The v2 → v3a methodology arc is in
scoring/v2-costs-2026-05-09.md.
| Stage | Spend |
|---|---|
| Q1-Q4 design walk | $0.04 |
| Phase 1 implementation + dogfood | $0.05 |
| Phase 1.5 precision test | $0.00 (analysis only) |
| Phase 2/3 setup | $0.00 |
| Total to ship the wrapper | ~$0.10 |
| Hammerstein-7B v1 (initial ship 2026-05-08) | ~$4.06 |
| ↳ data gen (308 synthetic pairs) | $2.31 |
| ↳ training (RunPod RTX 4090, ~50 min) | ~$0.50 |
| ↳ gold eval (40 OpenRouter calls) | $0.315 |
| ↳ pod eval (RunPod RTX 4090, ~1 hr) | ~$0.50 |
| ↳ GGUF conversion (RunPod A5000, ~6 min + dud-pod retry) | ~$0.22 |
| ↳ Hammerstein audits during build | $0.21 |
| v2 refinement experiments (data scale + teacher swap A/B) | $27.74 |
| ↳ OpenRouter data gen (1494 + 1451 pairs) | $25.93 |
| ↳ RunPod pod time | $1.78 |
| ↳ Pre-flight Hammerstein audit + DeepSeek smoke | $0.03 |
| v3a launch swap (mixed-mode mitigation, 2026-05-09) | $2.49 |
| ↳ Off-domain data gen (214 pairs) | $0.07 |
| ↳ RunPod pod time (train + 3 evals) | $2.02 |
| ↳ Head-to-head LLM judge | $0.40 |
| Wargame extension dogfood (text + multimodal) | ~$0.10 |
| Web UI (Phase 6) build | $0 (no inference; local FastAPI + React) |
| Total end-to-end | ~$34.50 |
| Anthropic quota burned by hammerstein | $0 |
License pending (MIT most likely, matching the upstream framework). The hammerstein corpus + framework has its own license; this repo is downstream tooling.

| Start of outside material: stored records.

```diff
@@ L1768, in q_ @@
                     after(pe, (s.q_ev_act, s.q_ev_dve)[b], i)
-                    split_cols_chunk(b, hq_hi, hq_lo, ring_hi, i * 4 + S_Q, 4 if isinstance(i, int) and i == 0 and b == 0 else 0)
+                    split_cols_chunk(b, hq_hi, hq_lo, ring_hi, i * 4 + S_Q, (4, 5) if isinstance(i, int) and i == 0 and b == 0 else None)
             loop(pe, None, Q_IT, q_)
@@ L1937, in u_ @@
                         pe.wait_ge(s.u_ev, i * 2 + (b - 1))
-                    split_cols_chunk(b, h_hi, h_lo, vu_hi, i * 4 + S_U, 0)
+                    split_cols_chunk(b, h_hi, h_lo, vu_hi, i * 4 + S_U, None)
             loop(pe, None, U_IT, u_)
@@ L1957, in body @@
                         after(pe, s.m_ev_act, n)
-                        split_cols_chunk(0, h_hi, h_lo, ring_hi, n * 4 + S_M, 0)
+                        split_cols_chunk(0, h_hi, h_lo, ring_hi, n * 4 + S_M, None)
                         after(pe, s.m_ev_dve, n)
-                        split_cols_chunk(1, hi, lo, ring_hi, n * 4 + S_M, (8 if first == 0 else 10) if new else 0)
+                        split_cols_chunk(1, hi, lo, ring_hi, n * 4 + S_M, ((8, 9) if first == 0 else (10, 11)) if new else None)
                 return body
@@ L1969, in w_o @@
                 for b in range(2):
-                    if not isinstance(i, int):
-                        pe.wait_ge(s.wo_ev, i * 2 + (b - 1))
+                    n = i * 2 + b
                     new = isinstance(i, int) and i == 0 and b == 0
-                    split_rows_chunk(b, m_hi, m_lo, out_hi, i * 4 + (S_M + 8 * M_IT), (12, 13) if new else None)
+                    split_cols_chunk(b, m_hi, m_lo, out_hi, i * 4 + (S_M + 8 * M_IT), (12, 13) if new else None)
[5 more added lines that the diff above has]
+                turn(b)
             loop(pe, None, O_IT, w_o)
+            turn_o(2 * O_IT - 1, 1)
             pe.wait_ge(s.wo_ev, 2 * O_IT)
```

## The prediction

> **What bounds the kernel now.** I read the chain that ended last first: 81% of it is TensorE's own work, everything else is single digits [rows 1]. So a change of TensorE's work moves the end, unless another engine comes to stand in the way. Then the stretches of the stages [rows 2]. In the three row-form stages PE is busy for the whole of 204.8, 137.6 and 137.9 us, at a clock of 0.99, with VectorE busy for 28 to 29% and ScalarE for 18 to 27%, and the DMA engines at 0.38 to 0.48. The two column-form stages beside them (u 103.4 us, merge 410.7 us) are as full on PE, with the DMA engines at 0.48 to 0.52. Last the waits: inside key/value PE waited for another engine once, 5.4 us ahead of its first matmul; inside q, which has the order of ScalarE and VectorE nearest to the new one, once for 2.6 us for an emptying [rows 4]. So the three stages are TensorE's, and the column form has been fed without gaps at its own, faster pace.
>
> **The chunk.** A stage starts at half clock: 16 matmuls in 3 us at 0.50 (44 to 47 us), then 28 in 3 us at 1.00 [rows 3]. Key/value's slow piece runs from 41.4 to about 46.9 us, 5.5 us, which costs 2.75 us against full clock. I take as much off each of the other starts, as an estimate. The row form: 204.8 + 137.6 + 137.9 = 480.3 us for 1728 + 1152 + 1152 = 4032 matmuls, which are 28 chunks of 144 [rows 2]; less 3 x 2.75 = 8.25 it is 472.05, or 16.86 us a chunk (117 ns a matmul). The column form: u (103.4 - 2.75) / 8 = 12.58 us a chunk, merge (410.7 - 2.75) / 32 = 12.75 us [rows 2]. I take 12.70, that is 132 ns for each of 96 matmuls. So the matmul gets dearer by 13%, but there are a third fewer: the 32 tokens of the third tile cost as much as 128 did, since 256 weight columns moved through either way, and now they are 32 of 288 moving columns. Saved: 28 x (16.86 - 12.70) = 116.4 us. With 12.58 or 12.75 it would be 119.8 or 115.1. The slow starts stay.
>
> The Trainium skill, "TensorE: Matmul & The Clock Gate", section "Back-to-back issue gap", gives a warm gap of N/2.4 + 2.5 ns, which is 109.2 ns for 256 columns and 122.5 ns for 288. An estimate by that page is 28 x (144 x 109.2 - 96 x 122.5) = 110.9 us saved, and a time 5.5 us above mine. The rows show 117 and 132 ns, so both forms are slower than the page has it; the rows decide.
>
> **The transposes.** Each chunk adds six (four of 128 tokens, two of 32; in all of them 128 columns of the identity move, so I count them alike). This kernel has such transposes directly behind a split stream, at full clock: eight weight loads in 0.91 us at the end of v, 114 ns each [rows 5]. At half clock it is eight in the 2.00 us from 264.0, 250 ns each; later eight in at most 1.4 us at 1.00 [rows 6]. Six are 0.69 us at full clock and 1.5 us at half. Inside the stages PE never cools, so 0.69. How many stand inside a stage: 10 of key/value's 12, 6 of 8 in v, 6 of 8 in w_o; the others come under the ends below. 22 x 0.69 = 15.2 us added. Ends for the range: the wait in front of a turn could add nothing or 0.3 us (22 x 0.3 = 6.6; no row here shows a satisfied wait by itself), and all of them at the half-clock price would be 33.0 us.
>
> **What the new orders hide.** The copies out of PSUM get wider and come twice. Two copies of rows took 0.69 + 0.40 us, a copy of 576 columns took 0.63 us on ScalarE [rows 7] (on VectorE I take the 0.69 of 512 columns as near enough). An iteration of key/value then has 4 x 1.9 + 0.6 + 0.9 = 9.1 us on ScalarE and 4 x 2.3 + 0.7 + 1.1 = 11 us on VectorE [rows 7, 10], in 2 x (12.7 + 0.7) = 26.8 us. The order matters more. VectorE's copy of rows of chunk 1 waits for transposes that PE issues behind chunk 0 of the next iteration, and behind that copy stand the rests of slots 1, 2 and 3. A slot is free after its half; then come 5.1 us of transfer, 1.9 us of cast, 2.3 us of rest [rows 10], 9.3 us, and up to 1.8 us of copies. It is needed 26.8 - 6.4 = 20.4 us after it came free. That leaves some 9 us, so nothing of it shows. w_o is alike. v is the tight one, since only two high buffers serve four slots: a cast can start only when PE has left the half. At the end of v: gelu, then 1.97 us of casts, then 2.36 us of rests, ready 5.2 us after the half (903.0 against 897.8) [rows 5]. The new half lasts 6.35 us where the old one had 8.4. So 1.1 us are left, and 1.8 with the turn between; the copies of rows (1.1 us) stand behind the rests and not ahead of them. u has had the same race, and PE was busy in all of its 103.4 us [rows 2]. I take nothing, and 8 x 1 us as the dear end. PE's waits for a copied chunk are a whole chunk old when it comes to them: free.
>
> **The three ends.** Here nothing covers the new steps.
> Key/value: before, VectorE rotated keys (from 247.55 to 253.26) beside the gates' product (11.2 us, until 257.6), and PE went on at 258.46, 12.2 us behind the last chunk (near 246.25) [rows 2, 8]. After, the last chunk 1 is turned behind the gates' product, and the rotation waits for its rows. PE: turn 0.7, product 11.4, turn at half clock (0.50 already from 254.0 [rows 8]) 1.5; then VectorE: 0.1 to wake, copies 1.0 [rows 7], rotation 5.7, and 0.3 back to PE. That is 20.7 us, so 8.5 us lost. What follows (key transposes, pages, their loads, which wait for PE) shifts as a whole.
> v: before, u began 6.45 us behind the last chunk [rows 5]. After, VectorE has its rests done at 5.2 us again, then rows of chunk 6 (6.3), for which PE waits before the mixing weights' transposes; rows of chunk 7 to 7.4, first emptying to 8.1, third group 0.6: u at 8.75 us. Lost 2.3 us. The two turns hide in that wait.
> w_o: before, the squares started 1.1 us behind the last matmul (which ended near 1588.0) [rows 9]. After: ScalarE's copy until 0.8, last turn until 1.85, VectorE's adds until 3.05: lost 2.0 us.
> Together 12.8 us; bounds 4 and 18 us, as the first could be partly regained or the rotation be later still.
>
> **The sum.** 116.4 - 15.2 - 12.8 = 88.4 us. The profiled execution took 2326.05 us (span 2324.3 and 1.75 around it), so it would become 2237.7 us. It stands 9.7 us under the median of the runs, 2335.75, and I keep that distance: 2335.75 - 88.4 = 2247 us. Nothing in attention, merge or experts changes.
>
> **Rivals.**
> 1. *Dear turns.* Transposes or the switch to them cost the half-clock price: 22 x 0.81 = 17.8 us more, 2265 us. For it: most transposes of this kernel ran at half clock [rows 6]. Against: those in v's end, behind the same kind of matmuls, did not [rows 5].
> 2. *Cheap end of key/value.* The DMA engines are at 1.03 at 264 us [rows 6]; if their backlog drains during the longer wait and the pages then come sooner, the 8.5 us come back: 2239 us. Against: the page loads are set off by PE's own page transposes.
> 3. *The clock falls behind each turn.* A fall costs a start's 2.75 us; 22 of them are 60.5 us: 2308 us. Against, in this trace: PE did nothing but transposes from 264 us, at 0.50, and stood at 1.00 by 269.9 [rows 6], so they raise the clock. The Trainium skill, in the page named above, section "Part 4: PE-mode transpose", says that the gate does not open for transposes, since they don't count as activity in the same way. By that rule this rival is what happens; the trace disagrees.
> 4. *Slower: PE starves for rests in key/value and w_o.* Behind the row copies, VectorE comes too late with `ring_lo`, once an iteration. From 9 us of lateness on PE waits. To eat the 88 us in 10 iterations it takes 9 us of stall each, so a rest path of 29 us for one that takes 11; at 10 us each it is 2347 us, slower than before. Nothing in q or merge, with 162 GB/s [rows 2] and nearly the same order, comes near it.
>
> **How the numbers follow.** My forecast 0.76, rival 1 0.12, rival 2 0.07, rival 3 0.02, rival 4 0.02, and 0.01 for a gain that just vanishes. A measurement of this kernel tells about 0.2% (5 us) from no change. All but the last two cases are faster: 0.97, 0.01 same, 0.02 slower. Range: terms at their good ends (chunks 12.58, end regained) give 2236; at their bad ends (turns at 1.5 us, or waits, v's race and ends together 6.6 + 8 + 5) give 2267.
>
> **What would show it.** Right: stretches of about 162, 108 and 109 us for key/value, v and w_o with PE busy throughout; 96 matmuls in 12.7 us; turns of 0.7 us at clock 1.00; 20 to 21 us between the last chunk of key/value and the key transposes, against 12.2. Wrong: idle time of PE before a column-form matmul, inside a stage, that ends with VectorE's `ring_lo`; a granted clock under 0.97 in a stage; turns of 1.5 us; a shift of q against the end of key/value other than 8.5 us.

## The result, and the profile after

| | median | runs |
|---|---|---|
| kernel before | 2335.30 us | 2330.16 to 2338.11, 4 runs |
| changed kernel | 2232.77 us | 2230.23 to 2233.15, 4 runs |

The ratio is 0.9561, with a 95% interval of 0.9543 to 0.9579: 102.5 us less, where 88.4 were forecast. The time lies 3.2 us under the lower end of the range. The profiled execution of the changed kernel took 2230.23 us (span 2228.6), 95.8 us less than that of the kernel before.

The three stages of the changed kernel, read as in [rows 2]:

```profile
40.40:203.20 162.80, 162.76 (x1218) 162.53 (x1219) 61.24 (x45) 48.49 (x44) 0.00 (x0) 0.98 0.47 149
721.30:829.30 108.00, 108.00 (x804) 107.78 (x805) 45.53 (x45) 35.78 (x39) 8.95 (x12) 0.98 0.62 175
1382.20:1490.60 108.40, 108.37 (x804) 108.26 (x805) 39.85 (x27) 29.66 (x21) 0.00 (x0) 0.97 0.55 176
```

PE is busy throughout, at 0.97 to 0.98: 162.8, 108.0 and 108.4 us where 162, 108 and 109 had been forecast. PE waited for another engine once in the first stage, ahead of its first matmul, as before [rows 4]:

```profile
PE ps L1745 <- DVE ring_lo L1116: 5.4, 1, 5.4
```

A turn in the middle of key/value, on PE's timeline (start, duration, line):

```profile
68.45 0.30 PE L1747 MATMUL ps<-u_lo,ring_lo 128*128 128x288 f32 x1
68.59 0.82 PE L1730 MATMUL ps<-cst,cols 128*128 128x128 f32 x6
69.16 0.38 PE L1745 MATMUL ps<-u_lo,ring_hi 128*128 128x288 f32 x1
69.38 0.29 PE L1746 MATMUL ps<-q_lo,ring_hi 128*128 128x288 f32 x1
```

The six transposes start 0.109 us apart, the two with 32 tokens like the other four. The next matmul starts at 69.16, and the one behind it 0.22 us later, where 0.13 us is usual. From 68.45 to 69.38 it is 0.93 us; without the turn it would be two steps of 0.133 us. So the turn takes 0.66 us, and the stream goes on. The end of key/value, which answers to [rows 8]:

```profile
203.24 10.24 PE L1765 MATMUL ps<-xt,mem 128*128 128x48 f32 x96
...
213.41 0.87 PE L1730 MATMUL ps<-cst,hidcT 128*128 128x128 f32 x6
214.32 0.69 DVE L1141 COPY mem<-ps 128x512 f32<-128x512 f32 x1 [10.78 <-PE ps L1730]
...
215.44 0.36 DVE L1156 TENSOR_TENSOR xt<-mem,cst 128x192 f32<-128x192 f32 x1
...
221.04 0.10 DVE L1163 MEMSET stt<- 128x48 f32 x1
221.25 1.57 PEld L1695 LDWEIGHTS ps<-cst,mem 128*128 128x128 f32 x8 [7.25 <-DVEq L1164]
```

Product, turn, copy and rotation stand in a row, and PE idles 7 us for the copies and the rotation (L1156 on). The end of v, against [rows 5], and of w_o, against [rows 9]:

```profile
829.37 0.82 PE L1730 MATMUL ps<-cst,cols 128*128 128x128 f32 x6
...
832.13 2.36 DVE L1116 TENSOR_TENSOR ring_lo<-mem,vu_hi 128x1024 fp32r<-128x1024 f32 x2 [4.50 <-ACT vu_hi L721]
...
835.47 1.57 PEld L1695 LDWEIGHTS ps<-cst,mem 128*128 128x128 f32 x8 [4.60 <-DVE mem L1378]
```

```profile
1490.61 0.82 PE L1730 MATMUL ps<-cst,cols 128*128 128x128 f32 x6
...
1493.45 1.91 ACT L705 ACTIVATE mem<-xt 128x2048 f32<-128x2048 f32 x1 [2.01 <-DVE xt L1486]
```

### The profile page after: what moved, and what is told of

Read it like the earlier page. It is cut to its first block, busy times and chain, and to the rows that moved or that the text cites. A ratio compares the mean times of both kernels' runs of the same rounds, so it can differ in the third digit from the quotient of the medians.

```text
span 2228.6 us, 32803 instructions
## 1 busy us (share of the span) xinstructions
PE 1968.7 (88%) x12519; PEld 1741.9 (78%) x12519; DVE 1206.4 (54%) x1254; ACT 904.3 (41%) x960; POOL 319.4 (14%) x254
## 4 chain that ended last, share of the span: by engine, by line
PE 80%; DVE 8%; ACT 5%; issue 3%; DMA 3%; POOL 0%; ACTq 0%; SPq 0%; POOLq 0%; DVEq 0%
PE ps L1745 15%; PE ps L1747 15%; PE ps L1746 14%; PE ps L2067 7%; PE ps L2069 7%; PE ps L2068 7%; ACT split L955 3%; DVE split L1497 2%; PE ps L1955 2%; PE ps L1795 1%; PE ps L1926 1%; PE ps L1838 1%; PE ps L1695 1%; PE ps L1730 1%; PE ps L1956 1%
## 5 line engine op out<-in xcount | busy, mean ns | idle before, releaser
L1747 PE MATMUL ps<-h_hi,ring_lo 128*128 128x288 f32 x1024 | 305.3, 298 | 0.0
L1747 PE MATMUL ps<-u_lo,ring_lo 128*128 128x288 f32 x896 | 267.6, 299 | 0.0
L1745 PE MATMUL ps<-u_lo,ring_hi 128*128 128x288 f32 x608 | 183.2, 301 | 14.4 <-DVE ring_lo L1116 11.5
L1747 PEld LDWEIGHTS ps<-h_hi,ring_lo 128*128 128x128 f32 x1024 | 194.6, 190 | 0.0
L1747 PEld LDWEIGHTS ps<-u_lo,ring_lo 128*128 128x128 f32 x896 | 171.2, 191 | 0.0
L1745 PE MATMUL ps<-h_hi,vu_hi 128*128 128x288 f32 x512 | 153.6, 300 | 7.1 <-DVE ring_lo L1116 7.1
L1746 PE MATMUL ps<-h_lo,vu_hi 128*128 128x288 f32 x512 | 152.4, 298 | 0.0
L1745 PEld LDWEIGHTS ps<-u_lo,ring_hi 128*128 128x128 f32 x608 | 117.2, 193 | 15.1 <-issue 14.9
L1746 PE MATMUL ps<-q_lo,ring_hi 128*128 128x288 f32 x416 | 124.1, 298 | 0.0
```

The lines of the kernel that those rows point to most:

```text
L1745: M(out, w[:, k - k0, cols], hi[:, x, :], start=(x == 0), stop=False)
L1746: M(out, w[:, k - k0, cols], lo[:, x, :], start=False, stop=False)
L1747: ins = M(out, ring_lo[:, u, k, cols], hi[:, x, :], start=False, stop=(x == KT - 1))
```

Kurt von Hammerstein-Equord (Chef der Heeresleitung 1930-1934) classified officers along two axes: clever/stupid by lazy/industrious. The dangerous quadrant is stupid-industrious: working hard in the wrong direction with total commitment. The framework's central claim, applied to software and strategy: that kind of misdirected commitment is more dangerous than plain incapability, and the defense is structural (verification gates, role assignment, legible failure logging) rather than dispositional (better instructions, more careful execution). This repo applies the framework to itself: a wrapper that audits its own use, a precision test that scored its own heuristic at 53% and forced a pivot, an abandonment gate that can vote ABORT without asking permission.